**Directions for this task**
Return every line from the records below with the string "bits".

Collected data entries:
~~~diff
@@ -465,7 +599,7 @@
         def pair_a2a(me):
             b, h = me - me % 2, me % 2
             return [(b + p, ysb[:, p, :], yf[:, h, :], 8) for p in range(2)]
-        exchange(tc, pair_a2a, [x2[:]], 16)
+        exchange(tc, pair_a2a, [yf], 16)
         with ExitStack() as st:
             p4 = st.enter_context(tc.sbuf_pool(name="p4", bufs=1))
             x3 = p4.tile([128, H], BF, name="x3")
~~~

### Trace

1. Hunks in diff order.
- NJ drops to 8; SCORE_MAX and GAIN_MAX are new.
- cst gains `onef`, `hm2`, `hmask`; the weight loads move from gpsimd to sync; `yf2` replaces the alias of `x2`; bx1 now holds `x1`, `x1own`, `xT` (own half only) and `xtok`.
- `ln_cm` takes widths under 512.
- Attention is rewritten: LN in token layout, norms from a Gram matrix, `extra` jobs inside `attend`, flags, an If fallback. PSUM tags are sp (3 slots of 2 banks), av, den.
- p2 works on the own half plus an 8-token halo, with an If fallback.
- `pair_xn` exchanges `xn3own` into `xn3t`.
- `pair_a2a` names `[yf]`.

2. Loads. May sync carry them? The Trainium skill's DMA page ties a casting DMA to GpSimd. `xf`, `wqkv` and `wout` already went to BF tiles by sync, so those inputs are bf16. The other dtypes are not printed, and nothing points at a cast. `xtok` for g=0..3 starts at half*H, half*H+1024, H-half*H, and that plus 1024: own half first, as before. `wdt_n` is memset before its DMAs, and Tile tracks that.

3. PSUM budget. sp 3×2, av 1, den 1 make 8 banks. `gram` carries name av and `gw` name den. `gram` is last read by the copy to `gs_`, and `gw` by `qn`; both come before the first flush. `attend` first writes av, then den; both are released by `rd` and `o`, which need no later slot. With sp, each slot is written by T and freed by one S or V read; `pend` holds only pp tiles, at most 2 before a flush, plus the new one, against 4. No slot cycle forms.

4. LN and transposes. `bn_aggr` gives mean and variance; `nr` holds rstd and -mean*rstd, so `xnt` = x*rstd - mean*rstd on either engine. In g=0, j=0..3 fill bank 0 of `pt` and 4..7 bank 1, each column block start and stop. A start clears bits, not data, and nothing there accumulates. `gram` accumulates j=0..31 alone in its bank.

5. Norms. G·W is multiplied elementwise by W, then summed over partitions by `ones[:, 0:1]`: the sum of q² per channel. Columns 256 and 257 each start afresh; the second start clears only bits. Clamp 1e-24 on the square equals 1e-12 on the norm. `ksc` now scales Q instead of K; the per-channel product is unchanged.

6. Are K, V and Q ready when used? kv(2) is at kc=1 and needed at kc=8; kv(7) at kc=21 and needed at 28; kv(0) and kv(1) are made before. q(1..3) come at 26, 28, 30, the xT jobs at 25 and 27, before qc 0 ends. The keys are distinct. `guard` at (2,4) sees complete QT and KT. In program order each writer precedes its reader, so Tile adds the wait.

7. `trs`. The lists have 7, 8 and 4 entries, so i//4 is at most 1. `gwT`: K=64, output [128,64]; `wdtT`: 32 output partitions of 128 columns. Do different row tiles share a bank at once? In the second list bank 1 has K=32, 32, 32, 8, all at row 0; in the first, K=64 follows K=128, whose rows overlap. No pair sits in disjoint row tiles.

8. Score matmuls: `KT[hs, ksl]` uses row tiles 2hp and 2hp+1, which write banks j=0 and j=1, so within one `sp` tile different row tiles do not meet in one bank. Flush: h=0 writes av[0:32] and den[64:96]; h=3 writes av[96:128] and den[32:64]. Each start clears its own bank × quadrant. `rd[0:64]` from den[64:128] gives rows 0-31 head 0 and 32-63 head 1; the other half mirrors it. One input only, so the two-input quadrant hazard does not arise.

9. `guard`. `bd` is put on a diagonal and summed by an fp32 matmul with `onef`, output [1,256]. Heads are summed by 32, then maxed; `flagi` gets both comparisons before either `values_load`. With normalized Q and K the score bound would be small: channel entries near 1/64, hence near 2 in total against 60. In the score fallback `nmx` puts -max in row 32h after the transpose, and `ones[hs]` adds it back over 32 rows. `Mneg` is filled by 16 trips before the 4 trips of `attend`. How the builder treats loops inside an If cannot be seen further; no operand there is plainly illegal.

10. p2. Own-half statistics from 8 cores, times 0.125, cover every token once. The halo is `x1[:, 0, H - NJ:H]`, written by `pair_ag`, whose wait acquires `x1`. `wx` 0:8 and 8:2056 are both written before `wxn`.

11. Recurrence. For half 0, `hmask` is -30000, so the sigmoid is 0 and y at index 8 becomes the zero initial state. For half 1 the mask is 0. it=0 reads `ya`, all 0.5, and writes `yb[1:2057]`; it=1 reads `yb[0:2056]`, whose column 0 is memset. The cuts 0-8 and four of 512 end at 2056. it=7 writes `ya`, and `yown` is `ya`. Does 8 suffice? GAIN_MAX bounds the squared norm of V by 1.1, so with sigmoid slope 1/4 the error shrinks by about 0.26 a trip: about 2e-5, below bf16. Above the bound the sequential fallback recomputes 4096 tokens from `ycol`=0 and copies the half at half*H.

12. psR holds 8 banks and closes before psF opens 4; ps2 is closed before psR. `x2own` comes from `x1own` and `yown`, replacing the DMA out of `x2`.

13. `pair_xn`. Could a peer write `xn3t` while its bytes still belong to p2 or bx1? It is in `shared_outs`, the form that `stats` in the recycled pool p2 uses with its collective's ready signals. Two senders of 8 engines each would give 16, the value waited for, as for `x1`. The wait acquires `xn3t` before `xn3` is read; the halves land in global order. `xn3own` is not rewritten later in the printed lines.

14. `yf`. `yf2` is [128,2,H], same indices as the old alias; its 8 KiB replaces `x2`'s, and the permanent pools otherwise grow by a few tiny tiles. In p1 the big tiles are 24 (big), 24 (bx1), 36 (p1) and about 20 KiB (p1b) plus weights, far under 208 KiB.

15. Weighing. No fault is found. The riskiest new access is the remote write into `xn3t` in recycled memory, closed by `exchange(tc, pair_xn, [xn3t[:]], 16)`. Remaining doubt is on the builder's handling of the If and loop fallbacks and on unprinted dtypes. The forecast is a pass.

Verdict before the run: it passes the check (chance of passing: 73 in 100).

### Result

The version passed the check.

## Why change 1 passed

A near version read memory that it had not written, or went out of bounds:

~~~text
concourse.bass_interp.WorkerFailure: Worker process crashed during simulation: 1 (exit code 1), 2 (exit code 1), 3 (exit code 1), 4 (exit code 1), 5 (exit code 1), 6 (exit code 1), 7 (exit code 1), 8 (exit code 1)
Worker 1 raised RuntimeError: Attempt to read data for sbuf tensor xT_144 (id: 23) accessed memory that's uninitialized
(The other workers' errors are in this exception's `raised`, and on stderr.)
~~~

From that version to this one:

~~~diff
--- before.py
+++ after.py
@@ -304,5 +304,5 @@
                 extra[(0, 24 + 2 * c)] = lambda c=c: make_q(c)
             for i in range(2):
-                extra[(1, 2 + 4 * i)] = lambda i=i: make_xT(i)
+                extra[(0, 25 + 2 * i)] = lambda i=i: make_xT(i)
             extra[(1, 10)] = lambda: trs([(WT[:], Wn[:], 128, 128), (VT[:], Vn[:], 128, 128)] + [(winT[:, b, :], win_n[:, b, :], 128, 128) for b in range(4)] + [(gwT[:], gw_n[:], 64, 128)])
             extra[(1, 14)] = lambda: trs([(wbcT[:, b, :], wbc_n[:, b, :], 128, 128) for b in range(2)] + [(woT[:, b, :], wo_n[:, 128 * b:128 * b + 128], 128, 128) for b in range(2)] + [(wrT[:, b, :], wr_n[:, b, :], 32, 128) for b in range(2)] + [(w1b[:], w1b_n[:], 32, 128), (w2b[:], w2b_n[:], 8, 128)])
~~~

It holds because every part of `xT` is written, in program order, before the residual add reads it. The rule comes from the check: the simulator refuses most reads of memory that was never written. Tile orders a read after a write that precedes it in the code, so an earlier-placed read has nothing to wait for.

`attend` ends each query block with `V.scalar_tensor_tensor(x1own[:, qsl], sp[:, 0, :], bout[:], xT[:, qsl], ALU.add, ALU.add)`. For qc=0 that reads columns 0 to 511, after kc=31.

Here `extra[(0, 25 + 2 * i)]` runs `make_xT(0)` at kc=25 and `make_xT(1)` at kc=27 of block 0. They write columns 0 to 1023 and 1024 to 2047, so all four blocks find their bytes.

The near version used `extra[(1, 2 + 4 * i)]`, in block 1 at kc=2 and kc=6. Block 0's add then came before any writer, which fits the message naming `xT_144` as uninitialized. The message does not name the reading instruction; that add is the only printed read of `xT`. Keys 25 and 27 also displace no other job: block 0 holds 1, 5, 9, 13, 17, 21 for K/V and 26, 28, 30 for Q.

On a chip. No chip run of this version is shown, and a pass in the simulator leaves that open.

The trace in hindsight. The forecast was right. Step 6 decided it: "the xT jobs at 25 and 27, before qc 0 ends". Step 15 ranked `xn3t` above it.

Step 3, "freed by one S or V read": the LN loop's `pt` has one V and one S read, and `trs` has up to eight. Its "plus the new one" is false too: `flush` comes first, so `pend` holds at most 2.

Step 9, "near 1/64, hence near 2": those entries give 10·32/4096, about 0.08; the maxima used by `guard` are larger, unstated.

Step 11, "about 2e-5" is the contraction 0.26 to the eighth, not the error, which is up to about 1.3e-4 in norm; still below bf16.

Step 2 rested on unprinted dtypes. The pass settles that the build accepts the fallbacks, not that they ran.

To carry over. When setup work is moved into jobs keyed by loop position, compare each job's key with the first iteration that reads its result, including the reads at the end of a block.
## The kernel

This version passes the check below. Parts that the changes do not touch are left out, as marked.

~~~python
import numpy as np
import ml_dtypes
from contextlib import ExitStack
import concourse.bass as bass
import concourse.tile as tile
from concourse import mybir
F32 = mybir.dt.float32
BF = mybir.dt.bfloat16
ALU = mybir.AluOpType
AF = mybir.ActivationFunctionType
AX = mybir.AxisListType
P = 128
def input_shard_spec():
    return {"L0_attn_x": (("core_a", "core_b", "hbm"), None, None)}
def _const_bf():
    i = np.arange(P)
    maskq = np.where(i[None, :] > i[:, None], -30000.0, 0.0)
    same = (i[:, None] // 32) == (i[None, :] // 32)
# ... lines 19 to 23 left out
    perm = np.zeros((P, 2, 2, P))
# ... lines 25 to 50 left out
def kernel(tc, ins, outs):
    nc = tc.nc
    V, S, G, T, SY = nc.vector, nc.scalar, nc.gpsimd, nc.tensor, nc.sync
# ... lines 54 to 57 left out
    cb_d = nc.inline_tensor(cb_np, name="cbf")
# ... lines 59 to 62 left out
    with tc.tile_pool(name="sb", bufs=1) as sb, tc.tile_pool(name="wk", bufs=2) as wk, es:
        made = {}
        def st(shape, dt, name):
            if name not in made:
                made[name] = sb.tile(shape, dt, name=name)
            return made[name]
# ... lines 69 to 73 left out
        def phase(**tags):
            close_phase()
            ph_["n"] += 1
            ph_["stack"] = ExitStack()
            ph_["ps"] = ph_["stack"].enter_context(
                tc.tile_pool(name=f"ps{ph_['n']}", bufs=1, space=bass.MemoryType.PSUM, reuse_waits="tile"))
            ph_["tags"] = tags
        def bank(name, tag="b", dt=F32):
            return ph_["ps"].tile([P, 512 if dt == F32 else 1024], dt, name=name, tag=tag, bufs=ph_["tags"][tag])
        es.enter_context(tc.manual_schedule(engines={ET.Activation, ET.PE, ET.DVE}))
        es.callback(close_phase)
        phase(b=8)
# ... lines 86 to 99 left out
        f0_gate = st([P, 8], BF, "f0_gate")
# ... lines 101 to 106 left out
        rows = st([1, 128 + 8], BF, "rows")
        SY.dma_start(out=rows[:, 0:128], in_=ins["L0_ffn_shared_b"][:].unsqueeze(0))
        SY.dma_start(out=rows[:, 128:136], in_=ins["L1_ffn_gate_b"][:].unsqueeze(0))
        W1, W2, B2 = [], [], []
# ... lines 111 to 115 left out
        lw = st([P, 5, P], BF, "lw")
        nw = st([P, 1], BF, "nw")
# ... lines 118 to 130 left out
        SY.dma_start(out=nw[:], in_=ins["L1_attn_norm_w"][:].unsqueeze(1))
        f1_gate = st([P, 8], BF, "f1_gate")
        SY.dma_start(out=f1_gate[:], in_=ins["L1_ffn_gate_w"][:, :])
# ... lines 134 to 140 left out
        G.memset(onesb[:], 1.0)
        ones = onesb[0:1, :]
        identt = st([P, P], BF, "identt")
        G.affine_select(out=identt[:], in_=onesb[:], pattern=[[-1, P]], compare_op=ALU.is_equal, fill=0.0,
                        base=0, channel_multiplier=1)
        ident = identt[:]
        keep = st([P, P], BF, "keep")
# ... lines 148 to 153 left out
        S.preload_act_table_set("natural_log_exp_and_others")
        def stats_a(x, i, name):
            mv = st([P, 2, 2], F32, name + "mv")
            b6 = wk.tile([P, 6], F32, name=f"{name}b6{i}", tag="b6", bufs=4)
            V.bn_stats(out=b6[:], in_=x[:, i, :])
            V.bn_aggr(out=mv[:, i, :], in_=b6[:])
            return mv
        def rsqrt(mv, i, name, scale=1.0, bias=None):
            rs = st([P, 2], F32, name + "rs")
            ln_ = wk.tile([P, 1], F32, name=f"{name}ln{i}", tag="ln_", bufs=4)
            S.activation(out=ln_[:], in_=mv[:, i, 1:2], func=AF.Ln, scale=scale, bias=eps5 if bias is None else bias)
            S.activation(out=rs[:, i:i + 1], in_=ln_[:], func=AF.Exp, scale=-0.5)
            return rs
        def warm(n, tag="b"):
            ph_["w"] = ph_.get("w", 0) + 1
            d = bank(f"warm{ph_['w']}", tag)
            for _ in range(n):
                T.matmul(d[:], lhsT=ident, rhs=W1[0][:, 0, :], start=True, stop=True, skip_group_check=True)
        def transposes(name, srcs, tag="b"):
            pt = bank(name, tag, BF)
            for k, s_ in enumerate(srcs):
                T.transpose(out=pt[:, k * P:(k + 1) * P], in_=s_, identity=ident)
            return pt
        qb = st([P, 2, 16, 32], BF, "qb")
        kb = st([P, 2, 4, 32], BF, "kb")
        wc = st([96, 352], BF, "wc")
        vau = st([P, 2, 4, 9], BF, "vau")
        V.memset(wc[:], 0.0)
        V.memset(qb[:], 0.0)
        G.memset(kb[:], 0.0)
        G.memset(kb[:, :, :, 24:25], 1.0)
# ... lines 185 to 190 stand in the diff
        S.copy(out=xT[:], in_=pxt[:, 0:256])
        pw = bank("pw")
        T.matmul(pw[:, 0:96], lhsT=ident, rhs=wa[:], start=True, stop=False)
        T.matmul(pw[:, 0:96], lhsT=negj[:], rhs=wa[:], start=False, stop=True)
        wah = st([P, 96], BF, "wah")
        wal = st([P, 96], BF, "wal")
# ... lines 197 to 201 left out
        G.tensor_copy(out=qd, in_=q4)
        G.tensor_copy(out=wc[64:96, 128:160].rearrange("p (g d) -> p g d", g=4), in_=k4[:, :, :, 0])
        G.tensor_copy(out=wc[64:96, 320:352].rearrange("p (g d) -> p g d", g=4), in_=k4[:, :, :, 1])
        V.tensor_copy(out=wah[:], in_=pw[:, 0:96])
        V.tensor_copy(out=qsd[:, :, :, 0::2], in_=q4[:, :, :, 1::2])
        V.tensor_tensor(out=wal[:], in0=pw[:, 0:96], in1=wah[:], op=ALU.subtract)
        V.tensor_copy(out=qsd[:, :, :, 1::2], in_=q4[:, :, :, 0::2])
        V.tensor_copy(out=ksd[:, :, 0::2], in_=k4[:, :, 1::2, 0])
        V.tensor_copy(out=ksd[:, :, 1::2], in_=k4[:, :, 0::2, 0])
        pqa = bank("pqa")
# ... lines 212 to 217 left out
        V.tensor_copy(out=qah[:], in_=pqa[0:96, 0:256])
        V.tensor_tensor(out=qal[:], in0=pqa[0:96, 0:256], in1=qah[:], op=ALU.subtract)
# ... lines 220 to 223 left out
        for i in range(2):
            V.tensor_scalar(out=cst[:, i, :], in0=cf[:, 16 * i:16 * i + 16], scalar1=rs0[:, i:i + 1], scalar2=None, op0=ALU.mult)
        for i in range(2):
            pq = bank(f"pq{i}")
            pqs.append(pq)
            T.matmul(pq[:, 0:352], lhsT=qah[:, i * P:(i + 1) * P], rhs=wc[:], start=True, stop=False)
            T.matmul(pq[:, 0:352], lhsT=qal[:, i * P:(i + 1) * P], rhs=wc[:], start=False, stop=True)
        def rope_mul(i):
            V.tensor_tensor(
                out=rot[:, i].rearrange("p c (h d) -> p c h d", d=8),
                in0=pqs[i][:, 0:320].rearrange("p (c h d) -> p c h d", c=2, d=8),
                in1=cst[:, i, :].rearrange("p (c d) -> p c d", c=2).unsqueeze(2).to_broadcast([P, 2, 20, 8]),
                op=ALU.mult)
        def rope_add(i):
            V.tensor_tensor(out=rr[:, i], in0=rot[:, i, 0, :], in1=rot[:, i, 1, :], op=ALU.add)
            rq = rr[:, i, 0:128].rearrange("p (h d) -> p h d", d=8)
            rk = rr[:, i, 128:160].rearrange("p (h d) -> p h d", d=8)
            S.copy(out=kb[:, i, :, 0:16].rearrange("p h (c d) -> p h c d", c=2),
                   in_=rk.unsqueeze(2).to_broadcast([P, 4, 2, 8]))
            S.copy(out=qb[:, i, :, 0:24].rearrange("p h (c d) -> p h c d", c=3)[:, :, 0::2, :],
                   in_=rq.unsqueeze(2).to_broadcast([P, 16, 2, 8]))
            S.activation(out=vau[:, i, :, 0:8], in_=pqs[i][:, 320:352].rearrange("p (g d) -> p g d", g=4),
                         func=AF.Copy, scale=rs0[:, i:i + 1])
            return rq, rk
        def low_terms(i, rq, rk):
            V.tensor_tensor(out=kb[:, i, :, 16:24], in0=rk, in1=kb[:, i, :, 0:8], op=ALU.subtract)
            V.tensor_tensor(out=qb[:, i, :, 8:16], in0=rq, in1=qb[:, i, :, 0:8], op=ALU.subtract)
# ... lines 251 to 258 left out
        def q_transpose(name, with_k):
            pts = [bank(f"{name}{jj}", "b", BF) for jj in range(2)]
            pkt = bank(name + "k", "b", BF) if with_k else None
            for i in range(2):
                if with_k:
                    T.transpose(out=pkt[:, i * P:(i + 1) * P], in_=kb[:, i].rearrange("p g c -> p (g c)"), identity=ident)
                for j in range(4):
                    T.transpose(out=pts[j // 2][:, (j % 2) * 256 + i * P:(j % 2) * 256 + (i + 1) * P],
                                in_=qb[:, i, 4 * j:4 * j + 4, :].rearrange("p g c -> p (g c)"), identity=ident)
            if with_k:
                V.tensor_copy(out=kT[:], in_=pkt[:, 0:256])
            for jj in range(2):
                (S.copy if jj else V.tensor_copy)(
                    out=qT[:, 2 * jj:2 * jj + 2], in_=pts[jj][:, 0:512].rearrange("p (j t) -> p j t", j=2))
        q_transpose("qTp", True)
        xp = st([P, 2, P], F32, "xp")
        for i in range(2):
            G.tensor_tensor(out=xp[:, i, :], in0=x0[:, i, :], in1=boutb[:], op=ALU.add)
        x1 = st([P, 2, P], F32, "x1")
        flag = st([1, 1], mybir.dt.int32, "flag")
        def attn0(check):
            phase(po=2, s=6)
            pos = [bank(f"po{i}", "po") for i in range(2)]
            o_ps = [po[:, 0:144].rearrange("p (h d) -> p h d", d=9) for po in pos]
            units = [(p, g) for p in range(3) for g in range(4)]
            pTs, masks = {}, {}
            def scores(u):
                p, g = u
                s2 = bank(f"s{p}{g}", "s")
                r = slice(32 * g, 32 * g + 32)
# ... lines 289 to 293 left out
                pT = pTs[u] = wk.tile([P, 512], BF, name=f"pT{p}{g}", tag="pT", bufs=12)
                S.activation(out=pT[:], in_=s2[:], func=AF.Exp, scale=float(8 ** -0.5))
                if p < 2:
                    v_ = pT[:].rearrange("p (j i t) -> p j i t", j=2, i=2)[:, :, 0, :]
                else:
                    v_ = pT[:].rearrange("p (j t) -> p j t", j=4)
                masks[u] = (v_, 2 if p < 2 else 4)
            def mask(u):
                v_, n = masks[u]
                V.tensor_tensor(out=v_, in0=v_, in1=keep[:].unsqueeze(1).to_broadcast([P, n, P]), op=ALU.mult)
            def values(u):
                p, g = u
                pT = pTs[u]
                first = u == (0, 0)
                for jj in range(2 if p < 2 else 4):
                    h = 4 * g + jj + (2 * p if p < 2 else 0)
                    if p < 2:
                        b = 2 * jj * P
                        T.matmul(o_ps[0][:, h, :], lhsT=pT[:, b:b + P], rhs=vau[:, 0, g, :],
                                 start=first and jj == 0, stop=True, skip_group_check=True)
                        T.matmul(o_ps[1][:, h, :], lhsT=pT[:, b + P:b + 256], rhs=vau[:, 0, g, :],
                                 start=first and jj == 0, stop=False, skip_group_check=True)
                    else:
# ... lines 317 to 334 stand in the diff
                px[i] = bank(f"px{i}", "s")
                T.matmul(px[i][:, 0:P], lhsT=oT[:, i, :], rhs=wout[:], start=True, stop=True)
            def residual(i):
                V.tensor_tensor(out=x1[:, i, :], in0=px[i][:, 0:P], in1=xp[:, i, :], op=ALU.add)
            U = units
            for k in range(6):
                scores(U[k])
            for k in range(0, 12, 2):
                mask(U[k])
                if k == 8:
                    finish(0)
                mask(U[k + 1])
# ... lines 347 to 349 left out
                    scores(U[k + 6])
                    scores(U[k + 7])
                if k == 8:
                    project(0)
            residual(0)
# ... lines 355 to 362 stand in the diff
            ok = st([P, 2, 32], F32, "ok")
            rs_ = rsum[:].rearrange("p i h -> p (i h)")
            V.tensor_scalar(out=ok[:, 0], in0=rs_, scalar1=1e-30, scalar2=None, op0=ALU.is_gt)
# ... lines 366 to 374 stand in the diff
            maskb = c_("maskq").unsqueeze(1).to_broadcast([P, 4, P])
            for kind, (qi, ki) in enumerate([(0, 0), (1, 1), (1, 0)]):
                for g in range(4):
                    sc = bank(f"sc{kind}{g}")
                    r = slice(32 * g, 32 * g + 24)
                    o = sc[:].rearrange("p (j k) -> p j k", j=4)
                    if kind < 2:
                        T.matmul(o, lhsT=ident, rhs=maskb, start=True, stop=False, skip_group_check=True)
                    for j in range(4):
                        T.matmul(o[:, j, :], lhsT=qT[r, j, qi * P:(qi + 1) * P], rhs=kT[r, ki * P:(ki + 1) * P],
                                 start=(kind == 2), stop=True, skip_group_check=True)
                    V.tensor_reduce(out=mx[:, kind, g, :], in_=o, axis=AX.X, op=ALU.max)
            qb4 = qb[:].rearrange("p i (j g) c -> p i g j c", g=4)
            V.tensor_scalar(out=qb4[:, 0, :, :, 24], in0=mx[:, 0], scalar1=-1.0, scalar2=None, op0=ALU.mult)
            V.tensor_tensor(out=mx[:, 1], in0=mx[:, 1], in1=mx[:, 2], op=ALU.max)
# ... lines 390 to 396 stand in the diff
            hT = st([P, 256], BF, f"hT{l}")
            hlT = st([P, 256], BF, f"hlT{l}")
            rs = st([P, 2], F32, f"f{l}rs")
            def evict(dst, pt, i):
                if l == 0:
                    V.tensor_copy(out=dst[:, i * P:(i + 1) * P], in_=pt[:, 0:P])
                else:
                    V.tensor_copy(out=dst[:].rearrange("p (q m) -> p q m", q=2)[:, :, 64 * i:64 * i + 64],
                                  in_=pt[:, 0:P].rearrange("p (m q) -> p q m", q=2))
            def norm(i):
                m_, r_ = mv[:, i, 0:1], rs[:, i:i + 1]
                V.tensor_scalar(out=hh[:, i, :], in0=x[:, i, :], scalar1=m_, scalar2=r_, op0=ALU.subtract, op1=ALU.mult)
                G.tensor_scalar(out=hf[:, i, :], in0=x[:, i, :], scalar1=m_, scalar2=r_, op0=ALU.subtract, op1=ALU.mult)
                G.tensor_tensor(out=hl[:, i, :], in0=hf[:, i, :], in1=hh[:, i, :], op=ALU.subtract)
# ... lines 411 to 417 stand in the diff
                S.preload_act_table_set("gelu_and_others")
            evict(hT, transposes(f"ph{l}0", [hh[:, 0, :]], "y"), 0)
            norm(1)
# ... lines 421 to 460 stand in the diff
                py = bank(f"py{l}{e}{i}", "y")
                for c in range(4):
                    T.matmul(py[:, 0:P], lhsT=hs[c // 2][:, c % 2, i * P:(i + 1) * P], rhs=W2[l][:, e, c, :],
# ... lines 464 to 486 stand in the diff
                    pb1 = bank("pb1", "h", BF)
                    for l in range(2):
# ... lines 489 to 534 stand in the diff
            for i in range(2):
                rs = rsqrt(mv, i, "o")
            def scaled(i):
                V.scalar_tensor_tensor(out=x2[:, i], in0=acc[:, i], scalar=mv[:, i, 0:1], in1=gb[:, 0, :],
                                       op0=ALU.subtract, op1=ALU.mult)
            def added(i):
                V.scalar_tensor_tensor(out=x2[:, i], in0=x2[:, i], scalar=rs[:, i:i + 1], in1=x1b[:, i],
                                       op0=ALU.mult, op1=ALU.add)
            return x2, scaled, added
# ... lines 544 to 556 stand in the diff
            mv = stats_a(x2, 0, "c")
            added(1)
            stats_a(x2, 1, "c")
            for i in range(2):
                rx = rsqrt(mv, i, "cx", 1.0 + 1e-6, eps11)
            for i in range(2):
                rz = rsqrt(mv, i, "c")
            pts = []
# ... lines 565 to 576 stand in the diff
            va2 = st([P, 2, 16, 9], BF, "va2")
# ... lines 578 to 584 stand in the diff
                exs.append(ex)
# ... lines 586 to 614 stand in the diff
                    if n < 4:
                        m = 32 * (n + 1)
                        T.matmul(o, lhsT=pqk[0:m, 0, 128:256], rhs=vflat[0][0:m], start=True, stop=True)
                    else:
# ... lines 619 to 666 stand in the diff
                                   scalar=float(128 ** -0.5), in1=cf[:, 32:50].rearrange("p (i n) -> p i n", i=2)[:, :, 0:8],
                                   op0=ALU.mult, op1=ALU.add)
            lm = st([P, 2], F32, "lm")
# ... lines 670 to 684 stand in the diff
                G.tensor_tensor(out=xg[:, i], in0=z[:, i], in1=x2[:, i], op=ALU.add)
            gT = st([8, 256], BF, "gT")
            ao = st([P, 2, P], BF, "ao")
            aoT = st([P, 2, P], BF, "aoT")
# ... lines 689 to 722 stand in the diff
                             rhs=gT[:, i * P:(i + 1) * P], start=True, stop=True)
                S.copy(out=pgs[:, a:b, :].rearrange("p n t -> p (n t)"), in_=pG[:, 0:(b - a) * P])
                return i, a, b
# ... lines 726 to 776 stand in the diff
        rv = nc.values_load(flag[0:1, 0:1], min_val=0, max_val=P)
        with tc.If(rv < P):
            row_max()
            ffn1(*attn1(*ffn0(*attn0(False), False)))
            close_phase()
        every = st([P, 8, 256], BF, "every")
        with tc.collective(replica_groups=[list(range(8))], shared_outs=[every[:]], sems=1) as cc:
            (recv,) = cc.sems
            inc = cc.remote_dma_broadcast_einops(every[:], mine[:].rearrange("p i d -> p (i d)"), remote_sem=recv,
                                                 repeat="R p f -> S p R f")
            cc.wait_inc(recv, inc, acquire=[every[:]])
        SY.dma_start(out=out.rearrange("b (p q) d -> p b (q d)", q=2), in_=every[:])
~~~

**Written solution**
4. LN and transposes. `bn_aggr` gives mean and variance; `nr` holds rstd and -mean*rstd, so `xnt` = x*rstd - mean*rstd on either engine. In g=0, j=0..3 fill bank 0 of `pt` and 4..7 bank 1, each column block start and stop. A start clears bits, not data, and nothing there accumulates. `gram` accumulates j=0..31 alone in its bank.
5. Norms. G·W is multiplied elementwise by W, then summed over partitions by `ones[:, 0:1]`: the sum of q² per channel. Columns 256 and 257 each start afresh; the second start clears only bits. Clamp 1e-24 on the square equals 1e-12 on the norm. `ksc` now scales Q instead of K; the per-channel product is unchanged.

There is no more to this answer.